Да, странен, порой таинствен мир Натальи Нестеровой с ее условными персонажами, с лицами-масками, с карточными домиками и существами, с парковыми скульптурами, какие живее людей, с холодом и тоской старых зданий, с мертвыми и нападающими собаками, с нервными полетами птиц-кардиналов, с фантазиями автора, с ее умозрениями и с ее горячим житейским чувством, с ее гротеском и с ее элегическими любованиями, с ее озорством и с ее благонравием. Но это наш с вами мир. Другое дело, что он увиден истинным художником, каких доселе не было, а нам предложено: станьте соавторами, призовите на помощь свою душу, свой опыт жизни, свое мироощущение, и вы догадаетесь, ради чего живет и творит Наталья Нестерова. Но можно и не догадываться, а просто еще раз воспринять красоту и печаль жизни, тайны же пусть останутся тайнами.

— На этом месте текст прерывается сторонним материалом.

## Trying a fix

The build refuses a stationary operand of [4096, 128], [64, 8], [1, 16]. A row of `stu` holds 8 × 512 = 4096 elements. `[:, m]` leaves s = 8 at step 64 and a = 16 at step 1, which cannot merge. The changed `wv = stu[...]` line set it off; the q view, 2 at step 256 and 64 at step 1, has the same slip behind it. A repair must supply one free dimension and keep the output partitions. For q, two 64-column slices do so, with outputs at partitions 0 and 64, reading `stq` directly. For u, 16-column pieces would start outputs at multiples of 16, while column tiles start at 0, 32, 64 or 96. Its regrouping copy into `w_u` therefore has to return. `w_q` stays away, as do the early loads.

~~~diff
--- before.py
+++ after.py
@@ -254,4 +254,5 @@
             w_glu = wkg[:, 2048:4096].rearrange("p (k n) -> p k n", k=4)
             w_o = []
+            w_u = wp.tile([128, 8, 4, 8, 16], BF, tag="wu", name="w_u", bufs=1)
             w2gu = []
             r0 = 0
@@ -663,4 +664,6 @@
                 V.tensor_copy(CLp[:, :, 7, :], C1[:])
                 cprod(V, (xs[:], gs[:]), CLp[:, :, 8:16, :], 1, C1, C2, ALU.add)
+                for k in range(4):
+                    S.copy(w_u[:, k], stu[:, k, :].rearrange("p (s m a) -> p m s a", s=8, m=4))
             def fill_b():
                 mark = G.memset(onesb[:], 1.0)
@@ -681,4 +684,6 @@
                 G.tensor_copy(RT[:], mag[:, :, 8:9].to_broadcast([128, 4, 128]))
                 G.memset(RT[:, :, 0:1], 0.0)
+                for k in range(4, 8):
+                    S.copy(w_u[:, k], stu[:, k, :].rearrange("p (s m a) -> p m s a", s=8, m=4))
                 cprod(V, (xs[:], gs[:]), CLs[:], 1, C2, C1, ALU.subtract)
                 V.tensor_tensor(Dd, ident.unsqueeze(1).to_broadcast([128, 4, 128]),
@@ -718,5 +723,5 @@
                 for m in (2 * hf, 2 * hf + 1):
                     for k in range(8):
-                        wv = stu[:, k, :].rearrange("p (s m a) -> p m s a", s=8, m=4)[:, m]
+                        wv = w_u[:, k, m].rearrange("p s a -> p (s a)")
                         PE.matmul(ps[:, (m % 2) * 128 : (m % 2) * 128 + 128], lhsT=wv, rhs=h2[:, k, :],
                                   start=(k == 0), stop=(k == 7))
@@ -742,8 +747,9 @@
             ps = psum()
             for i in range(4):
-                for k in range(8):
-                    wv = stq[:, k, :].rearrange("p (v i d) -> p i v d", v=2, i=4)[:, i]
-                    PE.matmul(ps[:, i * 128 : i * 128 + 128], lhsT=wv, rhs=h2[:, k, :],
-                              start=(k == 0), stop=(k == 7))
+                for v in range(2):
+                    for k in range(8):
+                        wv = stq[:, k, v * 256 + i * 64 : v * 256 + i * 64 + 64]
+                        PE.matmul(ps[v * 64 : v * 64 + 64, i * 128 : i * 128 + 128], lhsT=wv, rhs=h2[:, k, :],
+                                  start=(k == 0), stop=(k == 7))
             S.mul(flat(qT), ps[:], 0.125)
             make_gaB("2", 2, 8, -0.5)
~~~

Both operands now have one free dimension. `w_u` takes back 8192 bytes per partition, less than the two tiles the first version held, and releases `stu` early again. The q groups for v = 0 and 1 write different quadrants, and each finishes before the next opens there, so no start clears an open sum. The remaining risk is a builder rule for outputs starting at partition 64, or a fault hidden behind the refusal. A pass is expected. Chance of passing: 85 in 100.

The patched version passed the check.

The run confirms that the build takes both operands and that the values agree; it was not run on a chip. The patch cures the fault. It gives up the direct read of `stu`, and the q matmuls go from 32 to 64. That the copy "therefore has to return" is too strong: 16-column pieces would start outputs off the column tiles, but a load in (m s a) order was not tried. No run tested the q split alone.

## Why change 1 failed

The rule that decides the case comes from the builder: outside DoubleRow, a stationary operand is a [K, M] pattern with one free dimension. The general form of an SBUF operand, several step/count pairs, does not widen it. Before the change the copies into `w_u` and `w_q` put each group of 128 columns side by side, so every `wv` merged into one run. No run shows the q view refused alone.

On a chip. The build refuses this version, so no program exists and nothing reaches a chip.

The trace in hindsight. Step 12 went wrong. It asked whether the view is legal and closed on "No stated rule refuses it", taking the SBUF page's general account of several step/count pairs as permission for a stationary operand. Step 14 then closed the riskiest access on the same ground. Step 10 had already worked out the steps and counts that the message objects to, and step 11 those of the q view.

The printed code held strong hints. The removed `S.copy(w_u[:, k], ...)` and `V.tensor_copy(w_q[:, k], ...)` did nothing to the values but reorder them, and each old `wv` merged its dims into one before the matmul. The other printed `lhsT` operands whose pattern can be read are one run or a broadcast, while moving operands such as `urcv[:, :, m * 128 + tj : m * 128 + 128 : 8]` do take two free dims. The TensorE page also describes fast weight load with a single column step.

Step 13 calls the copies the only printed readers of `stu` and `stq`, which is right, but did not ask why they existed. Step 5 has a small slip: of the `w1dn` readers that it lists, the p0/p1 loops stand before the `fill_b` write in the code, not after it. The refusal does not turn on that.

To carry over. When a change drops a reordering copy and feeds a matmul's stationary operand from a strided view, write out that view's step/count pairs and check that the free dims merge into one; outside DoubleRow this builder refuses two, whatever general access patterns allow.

На Крымской набережной на выставке Натальи Нестеровой и Лазаря Гадаева («…наконец-то дождались своего часа…») Нестерова была представлена публике лишь «частичная». Многим полотнам, существенным для нее и для нашей живописи, из «отдаленных» коллекций трудно было бы добраться до Москвы. Жаль, конечно. Но Нестерова два последних года со страстью писала специально для своего долгожданного Большого показа. И мы увидели новое в ней. Не новую Нестерову, а именно новое в Нестеровой прежней.
Беспокойней, тревожней, скажем, стали иные сюжеты, некое «эльгрековское» движение возникло в облаках. Другое. И раньше казалось иногда, что ее людям, домам и вещам в ограничениях холстов тесно (в «Людях на пляже», например), они готовы разорвать пространство картины, разлететься, занять всю стену. А то и небо над нами. «Камерная» Нестерова – и вдруг монументалист? А почему бы и нет? Она и прежде не всегда позволяла себе быть камерной. Но все же чаще ее точка зрения была земной. А нынче будто воспарила, и стало ощутимо в ее работах космическое видение. И персонажи ее получили именно всю стену («Человеческие маски», «Город Москва», «Улетающие кардиналы», «Времена года»). И естественным вышло обращение к сюжетам, пронизывающим народы и века («Тайная вечеря», «Избиение младенцев», «Бегство в Египет»), Провидение и человек, идеальные замыслы мироздания и житейская практика. И кто эти осуществители замыслов, числом тоже двенадцать («Человеческие маски»), в чьей воле, в чьих ладонях и на чьих весах людские души, наши заблуждения, страсти, забавы? И как быть человеку в ладу со всем живым, с морем, с камнем, с белыми птицами, с самим собой? Куда плывем мы («Плывущие»), к какому берегу?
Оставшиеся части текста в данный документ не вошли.